Boredom: fine. going now. (snaps her fingers and "slips" out)
Durithyll: just forget about that! she still off making things dramatic! Anyway, back onto the original subject... actually, that was the original subject! Boredom's.... somewhere. see!? that's what i'm talking about!! a harmless little comment--
Boredom: so not harmless! she was totally trying to pick a fight with me!
Durithyll: AWAY, BOREDOM! MAKING THINGS DRAMATIC!
Boredom: sheesh... just cause you asked so nicely... (Slips out)
Durithyll: as i was saying, a harmless little comment turned into THAT!! okay. i'm done. just thought that i should warn you guys about the "Epic Comment Postings"....
see ya later than!
Hello my Dear and Unsuspecting Victims!
Seeing as how this is my first blog-obviously, it's sorta labeled- i felt that i should introduce myself! ...but i already did that on the homepage..... hmmm.... whatever. Moving on! this site is going to be completely insane and.... wait, i already said that too. well, dang it!! i left nothing interesting to discuss in my FIRST blog entry.... humph. slag it.
well than, i guess that me and my characters are just--
Daiyori: "my characters and i."
Durithyll: (glare) oh shut up why don't you.
Daiyori: (shrug) my job as a Grammar Nazi i guess.
Durithyll: Fine. whatever. but i REFUSE to say "sneaked!" that word is just plain gross and sounds WRONG!
Daiyori: i won't argue with you there--
Durithyll: Then i can say "snuck?"
Daiyori: --but i will correct you.
Durithyll: you're a loser butt.... anyway, my dear Unsuspecting Victims--
Roake: you know, if you keep saying "unsuspecting victims" people are gonna start, you know, suspecting things.

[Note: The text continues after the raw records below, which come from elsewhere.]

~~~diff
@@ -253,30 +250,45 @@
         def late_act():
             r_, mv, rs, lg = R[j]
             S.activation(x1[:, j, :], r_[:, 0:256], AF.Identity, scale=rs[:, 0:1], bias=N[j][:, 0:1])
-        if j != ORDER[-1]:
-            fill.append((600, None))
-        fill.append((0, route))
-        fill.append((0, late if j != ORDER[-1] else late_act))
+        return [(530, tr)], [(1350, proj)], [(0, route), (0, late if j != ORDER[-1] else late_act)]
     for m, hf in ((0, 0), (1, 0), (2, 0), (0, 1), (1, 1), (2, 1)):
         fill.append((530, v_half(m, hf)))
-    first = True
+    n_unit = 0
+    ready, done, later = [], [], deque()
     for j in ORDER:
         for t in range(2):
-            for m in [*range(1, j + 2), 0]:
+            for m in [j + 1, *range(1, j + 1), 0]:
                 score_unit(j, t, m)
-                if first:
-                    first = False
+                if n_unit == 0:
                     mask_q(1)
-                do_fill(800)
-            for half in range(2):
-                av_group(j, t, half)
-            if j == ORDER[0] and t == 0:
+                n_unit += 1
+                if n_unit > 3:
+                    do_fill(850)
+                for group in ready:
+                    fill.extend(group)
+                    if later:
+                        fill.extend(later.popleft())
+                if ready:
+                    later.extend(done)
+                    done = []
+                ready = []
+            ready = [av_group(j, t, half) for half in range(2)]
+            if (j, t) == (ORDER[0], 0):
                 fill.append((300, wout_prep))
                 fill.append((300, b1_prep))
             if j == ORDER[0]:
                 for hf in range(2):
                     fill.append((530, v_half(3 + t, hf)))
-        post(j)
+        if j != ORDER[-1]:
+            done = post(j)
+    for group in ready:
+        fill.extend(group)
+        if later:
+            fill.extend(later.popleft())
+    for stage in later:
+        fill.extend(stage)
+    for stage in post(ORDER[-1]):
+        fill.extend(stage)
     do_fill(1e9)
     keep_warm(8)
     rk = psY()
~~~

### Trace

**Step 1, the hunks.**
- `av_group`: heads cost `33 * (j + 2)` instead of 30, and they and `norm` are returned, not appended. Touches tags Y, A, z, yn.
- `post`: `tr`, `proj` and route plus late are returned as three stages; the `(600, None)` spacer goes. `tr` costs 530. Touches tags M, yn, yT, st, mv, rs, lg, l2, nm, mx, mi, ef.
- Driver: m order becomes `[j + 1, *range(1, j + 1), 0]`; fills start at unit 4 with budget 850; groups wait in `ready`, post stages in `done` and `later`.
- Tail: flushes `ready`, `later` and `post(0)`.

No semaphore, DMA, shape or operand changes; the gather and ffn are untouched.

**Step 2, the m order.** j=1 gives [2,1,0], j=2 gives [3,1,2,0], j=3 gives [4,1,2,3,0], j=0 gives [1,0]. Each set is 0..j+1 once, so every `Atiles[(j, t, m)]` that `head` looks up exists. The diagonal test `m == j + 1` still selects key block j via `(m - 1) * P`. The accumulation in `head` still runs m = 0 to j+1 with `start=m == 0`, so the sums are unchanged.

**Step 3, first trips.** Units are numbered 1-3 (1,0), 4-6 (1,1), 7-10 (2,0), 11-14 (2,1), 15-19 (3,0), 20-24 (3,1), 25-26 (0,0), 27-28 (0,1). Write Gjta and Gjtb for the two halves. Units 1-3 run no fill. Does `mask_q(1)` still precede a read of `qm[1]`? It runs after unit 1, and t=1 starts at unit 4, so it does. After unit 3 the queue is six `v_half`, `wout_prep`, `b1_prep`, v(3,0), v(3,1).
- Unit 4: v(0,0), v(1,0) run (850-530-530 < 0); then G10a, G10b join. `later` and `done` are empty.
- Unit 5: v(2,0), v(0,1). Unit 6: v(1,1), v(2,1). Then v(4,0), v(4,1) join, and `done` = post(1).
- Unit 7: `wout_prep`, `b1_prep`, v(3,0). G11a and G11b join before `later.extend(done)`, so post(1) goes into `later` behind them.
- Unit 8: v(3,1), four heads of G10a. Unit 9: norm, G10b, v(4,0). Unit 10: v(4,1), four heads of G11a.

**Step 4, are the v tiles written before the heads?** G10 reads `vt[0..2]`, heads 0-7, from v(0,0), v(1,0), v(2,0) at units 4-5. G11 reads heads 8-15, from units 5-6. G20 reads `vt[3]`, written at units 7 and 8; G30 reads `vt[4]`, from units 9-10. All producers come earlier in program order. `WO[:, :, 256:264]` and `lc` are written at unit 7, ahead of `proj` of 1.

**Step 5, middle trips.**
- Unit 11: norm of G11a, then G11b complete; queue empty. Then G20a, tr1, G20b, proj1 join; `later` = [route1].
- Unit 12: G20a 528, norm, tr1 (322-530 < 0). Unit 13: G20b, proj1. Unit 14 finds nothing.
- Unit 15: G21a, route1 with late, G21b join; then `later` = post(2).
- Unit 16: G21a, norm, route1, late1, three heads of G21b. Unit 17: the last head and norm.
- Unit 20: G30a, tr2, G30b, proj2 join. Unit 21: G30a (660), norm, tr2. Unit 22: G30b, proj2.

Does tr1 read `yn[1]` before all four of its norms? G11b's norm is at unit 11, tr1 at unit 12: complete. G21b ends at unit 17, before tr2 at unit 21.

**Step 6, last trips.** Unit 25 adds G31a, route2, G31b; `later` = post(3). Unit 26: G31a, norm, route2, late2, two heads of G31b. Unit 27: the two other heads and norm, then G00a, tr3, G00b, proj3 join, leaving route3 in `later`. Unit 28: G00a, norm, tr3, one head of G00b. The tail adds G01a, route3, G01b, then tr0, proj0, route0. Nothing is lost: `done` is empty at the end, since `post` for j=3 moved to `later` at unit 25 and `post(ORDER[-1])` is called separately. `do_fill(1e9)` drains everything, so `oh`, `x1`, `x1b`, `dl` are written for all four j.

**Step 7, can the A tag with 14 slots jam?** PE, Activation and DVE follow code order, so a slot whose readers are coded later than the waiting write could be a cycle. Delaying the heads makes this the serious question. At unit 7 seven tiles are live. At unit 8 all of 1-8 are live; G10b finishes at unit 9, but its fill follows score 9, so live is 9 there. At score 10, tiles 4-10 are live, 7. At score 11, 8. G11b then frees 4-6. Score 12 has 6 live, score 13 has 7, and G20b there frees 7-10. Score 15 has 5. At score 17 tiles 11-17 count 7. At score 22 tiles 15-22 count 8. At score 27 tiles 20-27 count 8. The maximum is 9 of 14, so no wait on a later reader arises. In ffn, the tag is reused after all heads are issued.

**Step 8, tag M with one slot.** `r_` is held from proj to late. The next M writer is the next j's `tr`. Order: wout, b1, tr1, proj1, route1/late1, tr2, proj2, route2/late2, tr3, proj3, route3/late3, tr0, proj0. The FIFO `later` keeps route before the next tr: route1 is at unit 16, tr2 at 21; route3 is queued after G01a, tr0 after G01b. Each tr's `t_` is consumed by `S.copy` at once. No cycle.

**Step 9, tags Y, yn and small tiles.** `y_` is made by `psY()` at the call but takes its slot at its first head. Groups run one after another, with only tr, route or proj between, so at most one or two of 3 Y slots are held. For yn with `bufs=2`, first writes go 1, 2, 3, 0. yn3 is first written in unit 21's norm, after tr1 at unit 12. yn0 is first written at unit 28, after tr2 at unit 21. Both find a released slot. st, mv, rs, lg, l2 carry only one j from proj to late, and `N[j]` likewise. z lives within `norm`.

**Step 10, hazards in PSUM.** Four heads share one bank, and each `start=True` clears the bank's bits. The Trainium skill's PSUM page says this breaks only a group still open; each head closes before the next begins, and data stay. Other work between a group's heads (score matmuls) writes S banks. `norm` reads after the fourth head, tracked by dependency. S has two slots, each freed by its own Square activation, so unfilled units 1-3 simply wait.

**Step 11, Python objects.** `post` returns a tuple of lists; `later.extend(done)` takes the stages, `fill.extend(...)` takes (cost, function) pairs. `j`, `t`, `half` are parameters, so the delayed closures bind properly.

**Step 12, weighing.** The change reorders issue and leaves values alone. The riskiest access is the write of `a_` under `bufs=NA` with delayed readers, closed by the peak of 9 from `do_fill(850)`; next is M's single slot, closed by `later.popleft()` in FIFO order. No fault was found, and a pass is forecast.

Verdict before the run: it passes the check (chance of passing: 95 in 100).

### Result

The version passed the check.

Durithyll: shut it will you! grr! you guys all suck!! ok! i'm gonna go now! you guys just go explore the site or something!!
Jacob: but what about me?
Boredom: (clears throat)
Jacob: and Boredom! whose to "dignified" to admit that she wants to be in your Blog entries too!
Durithyll: SHUT IT! NOW! you guys can be in the next one!
Daiyori: aw slag. theres going to be more of these?
Durithyll: you betcha Daiyori!! and guess what? YOU'LL BE IN ALL OF THEM!!
Daiyori: you are one sadistic little--
(Daiyori is now a glaring, and rather unhappy, pile of ash)
Roake: (pokes Daiyori) well now, that's a pleasant way to kick off a website; the artist vaporizes one of the main characters with lighting.